Civil society and international bodies have repeatedly raised concerns over Italy’s failure to uphold the principle of non-refoulement. Of particular concern are the forcible returns of irregular migrants in applications of bilateral agreements with countries such as Sudan or Libya. Italy is the only European country that has signed an agreement with Libya for the specific purpose of stemming fluxes of ‘illegal migrants’, raising questions over Italy’s complicity and liability in the systematic torture of migrants pulled back to Libya. Another problematic issue is the procedure of expulsion of foreign nationals on grounds of national security under article 3.1 of Law No. 144/2005, which the European Court of Human Rights found in several cases violated the prohibition of torture and ill-treatment under article 3 of the European Convention on Human Rights.
The situation of the penitentiary system is also cause of great concern, especially because of its chronic overcrowding. In 2013, with the Torreggiani and others v.
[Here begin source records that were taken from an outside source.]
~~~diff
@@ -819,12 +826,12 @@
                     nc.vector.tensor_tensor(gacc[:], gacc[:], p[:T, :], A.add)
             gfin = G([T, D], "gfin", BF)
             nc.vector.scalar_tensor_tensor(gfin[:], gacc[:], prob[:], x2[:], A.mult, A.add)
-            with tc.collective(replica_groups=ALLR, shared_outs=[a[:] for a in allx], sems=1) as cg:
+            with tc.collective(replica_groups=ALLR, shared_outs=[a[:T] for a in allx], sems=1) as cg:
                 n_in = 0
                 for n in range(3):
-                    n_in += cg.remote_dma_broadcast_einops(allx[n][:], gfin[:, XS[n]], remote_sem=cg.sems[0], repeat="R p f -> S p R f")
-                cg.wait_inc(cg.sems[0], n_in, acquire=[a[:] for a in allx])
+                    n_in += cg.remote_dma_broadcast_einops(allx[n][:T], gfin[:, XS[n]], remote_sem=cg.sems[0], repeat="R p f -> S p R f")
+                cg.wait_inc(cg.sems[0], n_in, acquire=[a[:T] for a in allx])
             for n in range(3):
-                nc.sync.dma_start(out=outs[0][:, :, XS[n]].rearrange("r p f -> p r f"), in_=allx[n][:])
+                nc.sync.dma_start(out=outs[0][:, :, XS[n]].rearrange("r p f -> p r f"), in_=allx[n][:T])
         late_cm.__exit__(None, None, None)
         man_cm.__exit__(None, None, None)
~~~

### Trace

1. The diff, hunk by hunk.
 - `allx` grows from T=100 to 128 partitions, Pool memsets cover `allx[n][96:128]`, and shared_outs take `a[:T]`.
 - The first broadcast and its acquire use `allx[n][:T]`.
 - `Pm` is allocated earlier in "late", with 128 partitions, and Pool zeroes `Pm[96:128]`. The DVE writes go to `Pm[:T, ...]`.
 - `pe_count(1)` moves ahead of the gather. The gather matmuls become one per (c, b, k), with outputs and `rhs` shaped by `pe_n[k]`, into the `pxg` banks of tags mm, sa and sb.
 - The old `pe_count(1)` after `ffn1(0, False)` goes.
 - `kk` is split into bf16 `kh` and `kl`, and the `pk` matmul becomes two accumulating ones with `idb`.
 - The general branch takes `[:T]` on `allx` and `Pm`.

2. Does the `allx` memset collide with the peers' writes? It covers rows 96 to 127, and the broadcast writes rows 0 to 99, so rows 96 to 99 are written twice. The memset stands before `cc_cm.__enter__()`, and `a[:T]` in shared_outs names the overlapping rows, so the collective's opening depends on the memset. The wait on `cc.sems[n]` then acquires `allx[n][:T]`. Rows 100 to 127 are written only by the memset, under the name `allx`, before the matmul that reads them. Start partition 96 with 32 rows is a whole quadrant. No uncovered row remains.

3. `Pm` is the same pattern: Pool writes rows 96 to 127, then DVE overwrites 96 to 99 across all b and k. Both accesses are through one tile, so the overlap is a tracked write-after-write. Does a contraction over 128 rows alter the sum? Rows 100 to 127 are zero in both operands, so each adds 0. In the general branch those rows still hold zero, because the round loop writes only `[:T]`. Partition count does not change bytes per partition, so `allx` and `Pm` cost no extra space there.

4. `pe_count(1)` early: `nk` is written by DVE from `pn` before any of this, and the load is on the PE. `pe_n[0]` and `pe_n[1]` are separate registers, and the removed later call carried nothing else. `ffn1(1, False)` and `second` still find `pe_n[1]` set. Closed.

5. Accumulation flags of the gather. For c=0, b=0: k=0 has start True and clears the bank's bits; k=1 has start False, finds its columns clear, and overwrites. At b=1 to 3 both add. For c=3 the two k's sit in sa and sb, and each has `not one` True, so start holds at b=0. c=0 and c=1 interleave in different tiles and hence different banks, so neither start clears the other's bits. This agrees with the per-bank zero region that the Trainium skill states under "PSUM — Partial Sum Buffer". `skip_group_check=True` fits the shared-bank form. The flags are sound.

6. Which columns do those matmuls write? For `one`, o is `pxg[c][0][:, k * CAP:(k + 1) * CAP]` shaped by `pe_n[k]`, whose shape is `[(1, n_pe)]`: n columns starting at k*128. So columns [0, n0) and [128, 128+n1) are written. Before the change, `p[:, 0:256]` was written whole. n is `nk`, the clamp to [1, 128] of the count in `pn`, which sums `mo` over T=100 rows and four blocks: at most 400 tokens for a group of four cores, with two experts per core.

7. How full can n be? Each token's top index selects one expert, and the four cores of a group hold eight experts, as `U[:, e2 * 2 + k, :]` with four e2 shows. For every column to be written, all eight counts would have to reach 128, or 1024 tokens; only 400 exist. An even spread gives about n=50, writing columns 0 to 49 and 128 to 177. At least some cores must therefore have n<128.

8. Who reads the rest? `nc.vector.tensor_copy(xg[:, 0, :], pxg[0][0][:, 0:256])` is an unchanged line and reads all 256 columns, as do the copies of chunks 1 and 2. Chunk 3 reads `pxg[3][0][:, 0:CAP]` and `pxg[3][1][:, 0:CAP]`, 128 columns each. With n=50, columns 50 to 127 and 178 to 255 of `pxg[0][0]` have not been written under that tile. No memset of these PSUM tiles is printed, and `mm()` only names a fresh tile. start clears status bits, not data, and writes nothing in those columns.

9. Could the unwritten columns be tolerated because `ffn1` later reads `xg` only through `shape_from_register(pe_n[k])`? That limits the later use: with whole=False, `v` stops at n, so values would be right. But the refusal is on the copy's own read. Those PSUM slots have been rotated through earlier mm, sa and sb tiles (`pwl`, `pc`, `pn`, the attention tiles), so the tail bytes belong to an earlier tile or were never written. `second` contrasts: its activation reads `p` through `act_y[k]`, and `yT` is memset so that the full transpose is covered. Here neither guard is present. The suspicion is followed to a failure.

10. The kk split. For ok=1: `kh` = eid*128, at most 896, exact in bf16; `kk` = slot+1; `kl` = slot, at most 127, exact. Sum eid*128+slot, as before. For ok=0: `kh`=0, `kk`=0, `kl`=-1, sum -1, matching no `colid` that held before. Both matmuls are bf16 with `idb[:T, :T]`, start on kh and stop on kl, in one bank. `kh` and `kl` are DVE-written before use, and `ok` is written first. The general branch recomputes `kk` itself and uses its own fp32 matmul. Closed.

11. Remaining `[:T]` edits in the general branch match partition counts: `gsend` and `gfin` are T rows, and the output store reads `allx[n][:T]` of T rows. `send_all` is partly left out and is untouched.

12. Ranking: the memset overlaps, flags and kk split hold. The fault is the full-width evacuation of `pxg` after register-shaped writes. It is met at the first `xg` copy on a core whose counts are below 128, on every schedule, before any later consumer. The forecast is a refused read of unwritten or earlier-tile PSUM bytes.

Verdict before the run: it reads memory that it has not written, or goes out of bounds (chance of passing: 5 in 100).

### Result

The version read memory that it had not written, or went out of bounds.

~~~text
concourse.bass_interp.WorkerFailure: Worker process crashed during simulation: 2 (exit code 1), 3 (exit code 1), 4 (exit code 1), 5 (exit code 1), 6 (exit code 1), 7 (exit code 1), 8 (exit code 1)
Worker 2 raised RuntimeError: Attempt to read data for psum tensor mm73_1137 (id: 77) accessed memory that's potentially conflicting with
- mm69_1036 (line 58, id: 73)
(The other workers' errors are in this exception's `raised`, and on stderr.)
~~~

Italy pilot judgement, the European Court of Human Rights urged Italy to reduce its prison population. Italian authorities abided and undertook several reforms, leading to a decrease in the occupancy rate from 153% to 105% between 2010 and 2015. After this date numbers started to rise again and as of 29 February 2020, there were 61,230 detainees for 50,931 available places (120.2% occupancy rate). Antigone has estimated a rate of 130%, taking into account places that were unavailable in some prisons because of closed sections or renovation works. The Covid-19 pandemic highlighted the necessity to reduce the number of detainees to avoid the spread of the infection and in only three months, the prison population decreased: by mid-May, there were 52,600 detainees compared to 61,000 at the end of February.
Over the past few years, OMCT has closely worked with its SOS-Torture Network member Antigone to submit information to the UN Committee Against Torture.